Caregiving is a demanding role that requires immense devotion and compassion. As caregivers attend to the needs of others, it can take its toll on them. The mental strain on caregivers is real, stemming from the unrelenting demands of providing care to others. They often struggle to balance personal and professional responsibilities, which can manifest as feelings of guilt or burnout. The weight of witnessing the struggles and suffering of those they care for adds an emotional burden that further contributes to mental strain.

“Burnout does not develop overnight and cannot be solved with a short-term solution,” explained Kaela Farrise, LMFT. “It requires a consistent care practice for oneself, including sufficient rest and boundary setting that keeps us mostly in our window of capacity,”

Farrise is a Licensed Marriage and Family Therapist, speaker, and researcher. She founded Therapy While Black, an organization dedicated to eliminating mental health stigma in the Black community. She strives to create safer and culturally affirming mental health spaces that center the fullness of Black humanity. When Farrise is not talking about boundaries, trauma, and mental health, she sees virtual therapy clients throughout California. Farrise spoke with 21Ninety about how to unwind as a caregiver and manage burnout.

Managing Burnout as a Caregiver

The constant responsibility and emotional strain can lead to burnout if not addressed. Burnout among caregivers is a tangible risk due to constant demands. Juggling caregiving responsibilities without breaks or support can lead to exhaustion and emotional strain.

“Taking breaks as you can, caring for your basic physical and mental needs, such as sleeping, eating, etc., and finding support spaces can be helpful. Caregivers often experience symptoms of anxiety, depression, and other mental health challenges. These challenges don’t mean there is anything wrong with them,” Farrise said.

She suggests recognizing signs that you are being negatively impacted in a way that may need additional support—for example, changes in behavior, motivation, appetite, and ability to sleep. Also, increased irritability or tearfulness and struggling to do things that are typically easy are a few signs to be wary of, among others,” she continued.

Farrise understands that sometimes it’s hard to ask for or accept help, even if you have a support system, but it’s crucial.

Another way to manage burnout is by setting boundaries. Farrise developed a five-part boundary-setting framework to help individuals with boundary setting.
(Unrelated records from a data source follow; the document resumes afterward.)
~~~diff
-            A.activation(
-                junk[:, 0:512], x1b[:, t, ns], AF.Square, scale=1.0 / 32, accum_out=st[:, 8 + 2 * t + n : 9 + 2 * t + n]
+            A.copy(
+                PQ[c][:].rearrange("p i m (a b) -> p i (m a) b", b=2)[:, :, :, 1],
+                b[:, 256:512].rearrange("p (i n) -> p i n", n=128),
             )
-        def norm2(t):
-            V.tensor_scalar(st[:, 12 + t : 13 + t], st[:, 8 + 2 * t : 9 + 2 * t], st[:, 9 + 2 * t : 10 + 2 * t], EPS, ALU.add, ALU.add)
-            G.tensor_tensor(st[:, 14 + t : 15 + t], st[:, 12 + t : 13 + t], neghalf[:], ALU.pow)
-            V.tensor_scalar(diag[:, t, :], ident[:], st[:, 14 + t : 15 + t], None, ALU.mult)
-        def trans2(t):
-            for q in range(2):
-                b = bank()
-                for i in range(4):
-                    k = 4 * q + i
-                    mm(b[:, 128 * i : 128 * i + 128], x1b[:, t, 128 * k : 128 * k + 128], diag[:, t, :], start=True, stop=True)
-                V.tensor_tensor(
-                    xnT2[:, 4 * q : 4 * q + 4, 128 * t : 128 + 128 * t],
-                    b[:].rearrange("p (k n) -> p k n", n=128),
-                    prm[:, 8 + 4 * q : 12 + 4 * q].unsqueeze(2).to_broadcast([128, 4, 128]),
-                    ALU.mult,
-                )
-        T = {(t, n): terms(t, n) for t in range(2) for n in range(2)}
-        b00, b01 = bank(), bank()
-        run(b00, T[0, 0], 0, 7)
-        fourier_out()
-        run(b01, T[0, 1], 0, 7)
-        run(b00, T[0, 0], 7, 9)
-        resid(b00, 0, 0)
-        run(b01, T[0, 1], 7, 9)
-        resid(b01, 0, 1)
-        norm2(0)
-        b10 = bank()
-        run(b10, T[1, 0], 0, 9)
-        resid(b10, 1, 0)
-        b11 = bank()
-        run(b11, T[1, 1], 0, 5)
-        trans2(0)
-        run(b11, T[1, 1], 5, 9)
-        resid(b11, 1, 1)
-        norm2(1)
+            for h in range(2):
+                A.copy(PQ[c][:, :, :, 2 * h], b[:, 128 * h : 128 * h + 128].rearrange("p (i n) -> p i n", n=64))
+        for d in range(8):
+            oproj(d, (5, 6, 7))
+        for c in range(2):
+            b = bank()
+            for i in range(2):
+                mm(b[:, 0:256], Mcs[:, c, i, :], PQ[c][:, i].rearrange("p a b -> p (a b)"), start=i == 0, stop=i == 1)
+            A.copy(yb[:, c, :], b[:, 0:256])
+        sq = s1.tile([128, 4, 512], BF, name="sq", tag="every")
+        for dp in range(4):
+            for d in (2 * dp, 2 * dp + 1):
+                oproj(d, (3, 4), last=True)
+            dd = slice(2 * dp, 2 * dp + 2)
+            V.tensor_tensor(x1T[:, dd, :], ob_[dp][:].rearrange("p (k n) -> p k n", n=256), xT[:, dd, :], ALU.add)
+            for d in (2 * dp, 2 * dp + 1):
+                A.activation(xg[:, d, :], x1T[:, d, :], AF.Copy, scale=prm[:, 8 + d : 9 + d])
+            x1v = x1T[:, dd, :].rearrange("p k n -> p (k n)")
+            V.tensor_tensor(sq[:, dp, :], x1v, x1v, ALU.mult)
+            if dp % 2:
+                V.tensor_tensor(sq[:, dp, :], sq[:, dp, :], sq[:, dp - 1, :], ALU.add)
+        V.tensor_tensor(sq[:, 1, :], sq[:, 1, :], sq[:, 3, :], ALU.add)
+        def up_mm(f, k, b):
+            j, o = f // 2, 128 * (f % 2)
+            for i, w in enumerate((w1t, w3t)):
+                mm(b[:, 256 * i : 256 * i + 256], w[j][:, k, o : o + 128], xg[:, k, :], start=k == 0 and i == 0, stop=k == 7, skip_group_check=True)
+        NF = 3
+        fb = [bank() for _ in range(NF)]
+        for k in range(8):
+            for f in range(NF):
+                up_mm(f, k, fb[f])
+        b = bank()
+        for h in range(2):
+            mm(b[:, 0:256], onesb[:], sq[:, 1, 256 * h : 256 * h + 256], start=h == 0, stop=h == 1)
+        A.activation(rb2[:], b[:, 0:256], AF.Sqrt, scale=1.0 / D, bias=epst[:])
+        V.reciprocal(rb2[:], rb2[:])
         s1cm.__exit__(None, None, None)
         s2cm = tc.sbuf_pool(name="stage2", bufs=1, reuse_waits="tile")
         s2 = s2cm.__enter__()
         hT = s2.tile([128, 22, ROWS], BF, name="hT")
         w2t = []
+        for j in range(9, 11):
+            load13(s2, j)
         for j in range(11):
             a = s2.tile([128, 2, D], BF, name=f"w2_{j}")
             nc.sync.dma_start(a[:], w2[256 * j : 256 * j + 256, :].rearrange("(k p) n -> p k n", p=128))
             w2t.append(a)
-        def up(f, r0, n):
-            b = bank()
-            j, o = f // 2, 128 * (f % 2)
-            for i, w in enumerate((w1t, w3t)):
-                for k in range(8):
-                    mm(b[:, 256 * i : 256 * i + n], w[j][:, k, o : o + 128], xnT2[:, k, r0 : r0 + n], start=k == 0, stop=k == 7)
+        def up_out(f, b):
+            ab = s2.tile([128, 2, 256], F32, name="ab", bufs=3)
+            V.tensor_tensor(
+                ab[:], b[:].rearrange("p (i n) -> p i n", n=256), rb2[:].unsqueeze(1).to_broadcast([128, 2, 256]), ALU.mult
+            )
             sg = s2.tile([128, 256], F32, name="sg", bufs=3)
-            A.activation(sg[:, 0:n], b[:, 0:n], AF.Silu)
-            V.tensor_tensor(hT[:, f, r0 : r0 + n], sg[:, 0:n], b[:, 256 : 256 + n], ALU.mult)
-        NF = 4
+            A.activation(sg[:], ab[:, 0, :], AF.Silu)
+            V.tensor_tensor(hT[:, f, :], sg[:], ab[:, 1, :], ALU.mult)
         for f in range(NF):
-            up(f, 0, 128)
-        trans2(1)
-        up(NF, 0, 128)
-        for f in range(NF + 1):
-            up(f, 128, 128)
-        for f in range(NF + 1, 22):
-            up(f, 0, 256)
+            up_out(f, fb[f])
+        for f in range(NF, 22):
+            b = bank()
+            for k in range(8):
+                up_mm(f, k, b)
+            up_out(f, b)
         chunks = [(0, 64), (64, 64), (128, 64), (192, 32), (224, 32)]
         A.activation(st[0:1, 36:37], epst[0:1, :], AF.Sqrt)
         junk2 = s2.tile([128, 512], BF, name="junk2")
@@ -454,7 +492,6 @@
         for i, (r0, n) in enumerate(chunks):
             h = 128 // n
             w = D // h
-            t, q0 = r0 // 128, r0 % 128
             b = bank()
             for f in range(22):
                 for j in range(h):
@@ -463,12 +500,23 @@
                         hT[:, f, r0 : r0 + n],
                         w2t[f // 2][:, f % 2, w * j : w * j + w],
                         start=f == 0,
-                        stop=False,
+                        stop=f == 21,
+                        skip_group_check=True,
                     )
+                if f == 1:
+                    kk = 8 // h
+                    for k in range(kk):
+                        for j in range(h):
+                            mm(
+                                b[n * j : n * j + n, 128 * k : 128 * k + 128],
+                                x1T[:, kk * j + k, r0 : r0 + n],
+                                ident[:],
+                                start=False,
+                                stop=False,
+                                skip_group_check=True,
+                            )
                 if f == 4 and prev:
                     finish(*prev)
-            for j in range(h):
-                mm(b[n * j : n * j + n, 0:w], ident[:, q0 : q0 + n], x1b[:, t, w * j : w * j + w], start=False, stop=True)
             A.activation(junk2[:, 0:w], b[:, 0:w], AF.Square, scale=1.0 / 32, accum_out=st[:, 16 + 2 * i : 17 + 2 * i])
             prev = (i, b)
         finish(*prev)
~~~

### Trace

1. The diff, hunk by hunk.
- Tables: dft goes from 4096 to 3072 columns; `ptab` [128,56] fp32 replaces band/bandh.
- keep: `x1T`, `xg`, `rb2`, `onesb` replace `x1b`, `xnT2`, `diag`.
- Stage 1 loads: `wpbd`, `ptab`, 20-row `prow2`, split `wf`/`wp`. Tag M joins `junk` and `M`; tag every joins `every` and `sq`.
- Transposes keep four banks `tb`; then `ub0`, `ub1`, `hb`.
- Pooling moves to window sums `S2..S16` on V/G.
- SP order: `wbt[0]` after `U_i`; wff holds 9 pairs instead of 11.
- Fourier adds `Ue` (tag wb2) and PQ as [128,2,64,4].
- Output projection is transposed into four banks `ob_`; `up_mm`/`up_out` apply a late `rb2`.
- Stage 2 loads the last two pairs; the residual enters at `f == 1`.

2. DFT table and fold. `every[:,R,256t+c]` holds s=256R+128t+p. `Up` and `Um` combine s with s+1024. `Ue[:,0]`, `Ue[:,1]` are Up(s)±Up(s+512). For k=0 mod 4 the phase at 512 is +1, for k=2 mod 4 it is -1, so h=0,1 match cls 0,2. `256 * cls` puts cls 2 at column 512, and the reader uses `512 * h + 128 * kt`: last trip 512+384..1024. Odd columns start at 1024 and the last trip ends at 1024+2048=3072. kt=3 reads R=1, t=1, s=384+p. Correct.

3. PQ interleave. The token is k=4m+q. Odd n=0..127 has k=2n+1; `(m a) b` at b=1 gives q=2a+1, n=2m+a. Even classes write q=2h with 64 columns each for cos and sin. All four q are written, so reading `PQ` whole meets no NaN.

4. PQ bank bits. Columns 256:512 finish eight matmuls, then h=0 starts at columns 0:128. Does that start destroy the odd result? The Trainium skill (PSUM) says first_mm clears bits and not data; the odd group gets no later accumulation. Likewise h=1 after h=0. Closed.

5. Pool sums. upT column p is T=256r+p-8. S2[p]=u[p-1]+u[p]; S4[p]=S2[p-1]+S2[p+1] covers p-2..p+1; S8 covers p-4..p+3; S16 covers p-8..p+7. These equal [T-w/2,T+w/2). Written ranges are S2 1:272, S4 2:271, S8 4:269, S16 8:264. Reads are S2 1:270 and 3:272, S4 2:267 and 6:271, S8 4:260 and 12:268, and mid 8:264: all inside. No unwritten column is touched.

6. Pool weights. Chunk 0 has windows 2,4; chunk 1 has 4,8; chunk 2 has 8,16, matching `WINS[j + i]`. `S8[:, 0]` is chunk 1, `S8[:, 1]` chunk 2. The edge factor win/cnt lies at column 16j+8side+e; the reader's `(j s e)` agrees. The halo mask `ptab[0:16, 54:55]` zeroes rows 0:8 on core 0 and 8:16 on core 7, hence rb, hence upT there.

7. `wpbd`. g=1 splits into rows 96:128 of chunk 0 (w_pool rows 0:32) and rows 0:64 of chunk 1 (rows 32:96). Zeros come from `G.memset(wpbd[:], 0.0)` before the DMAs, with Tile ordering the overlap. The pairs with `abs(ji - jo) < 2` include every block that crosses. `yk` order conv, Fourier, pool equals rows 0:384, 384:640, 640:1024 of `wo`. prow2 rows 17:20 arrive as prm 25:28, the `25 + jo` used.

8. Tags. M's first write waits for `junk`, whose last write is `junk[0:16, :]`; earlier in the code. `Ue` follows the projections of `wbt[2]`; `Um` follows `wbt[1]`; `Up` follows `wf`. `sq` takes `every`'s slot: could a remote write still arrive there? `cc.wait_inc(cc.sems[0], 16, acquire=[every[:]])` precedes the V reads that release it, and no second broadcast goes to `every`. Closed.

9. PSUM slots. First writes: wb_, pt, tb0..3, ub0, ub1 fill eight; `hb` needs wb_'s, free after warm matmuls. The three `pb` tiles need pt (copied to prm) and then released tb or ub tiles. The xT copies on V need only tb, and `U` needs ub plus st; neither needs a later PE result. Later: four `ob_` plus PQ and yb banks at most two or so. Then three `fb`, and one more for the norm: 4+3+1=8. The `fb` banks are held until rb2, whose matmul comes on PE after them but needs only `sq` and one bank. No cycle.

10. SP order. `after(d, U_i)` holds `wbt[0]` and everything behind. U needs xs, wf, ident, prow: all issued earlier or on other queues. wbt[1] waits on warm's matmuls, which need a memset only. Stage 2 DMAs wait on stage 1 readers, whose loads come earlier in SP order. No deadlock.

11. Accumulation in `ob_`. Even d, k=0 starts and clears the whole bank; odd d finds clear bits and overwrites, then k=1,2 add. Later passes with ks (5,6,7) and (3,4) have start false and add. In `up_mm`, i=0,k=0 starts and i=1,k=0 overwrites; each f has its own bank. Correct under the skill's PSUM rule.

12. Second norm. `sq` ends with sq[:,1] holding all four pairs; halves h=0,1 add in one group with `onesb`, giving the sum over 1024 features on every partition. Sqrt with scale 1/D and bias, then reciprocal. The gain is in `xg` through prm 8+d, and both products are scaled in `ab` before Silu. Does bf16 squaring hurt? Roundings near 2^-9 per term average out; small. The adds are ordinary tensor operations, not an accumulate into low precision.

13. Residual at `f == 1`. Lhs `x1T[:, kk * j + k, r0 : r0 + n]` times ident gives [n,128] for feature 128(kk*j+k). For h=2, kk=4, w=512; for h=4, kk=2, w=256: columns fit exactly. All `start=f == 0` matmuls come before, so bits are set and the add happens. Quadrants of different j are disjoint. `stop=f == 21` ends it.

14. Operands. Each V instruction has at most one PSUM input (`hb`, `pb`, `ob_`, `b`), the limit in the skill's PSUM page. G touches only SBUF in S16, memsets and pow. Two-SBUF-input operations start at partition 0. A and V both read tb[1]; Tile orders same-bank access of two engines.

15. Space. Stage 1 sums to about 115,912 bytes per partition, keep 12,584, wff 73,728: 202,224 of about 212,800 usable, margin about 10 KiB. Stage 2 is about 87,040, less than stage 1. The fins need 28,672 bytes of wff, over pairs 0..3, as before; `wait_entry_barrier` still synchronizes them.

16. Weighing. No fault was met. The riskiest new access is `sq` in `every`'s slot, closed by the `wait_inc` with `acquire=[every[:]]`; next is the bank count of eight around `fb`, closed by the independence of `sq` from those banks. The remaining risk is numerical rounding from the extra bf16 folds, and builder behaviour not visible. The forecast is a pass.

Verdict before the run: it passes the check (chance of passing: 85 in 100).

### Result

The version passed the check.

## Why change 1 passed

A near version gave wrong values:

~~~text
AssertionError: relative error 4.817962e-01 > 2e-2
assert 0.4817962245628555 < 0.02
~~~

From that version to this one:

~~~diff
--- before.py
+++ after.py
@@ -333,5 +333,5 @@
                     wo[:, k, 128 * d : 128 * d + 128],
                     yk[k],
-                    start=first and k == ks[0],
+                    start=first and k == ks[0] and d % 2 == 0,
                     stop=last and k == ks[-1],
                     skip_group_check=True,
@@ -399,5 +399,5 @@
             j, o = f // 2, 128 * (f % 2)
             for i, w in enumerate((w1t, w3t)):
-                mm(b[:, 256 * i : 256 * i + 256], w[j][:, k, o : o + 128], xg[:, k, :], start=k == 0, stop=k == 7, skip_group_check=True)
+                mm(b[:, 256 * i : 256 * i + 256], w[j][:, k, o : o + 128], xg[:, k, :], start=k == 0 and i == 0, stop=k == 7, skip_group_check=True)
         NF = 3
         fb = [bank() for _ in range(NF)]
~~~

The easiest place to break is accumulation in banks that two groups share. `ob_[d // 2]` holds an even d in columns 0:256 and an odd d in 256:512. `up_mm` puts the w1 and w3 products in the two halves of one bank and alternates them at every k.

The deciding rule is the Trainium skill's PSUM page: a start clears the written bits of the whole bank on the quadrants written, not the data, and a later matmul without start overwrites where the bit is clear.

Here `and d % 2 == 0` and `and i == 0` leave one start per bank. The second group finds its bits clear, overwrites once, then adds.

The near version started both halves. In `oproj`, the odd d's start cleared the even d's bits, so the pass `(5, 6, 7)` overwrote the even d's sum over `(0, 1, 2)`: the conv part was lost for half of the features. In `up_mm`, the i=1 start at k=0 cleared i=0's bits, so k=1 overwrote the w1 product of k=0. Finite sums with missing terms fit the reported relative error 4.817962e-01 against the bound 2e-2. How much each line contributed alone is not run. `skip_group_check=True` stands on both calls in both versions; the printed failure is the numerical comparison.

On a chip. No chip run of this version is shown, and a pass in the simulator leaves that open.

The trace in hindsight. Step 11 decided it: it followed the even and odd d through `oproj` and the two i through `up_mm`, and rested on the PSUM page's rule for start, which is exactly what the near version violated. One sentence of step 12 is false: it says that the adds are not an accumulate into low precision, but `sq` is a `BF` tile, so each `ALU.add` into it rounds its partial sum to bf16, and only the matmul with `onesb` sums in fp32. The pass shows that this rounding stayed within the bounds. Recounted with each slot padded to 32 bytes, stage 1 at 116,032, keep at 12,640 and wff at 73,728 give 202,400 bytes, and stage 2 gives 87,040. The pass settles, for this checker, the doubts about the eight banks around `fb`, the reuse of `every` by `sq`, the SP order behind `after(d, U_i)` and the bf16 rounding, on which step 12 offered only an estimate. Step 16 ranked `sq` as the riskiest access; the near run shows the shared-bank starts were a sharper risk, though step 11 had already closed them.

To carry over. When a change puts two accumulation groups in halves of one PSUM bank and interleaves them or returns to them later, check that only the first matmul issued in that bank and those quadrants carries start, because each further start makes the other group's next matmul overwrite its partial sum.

“First, acknowledge what is being said or done that you need to change. Next, name the feeling. Then, tell people when the feeling is coming up. Afterward, I let them know what I’m going to do. Finally, offer some alternatives,” she shared.

Unwind as a Caregiver with These Techniques

Finding simple ways to unwind is imperative. Implementing strategies to manage stress is essential for caregivers to maintain their well-being. By proactively incorporating different relaxation techniques, caregivers can successfully find balance and unwind.

“Different techniques work for people, like deep breathing, progressive muscle relaxation, guided imagery meditations, and more. It doesn’t have to be long or complex. One minute is a great goal. It could be as simple as sitting an extra minute in your car listening to a favorite song before going inside,” Farrise recommends.

Unfortunately, caregivers often feel guilty when considering taking time for themselves. The constant demands of caregiving may create a sense of obligation to prioritize others over personal needs. Nonetheless, acknowledging that self-care is not selfish but crucial for overall well-being is essential.

“Guilt is huge in the lives of caregivers! I often have clients write a kind reminder on a Post-it and place it somewhere visible. This can be things like ‘I also deserve to be cared for’ or ‘I still deserve joy.'” Remembering that we must be well to provide the support others require is helpful for some folks,” she explained.

Farrise advised that caregivers should always look for small moments of joy. It doesn’t have to take a long time or be much work. For instance, listening to a favorite song, having a favorite snack, or spending a minute in the sunshine can be small ways we claim a moment of joy.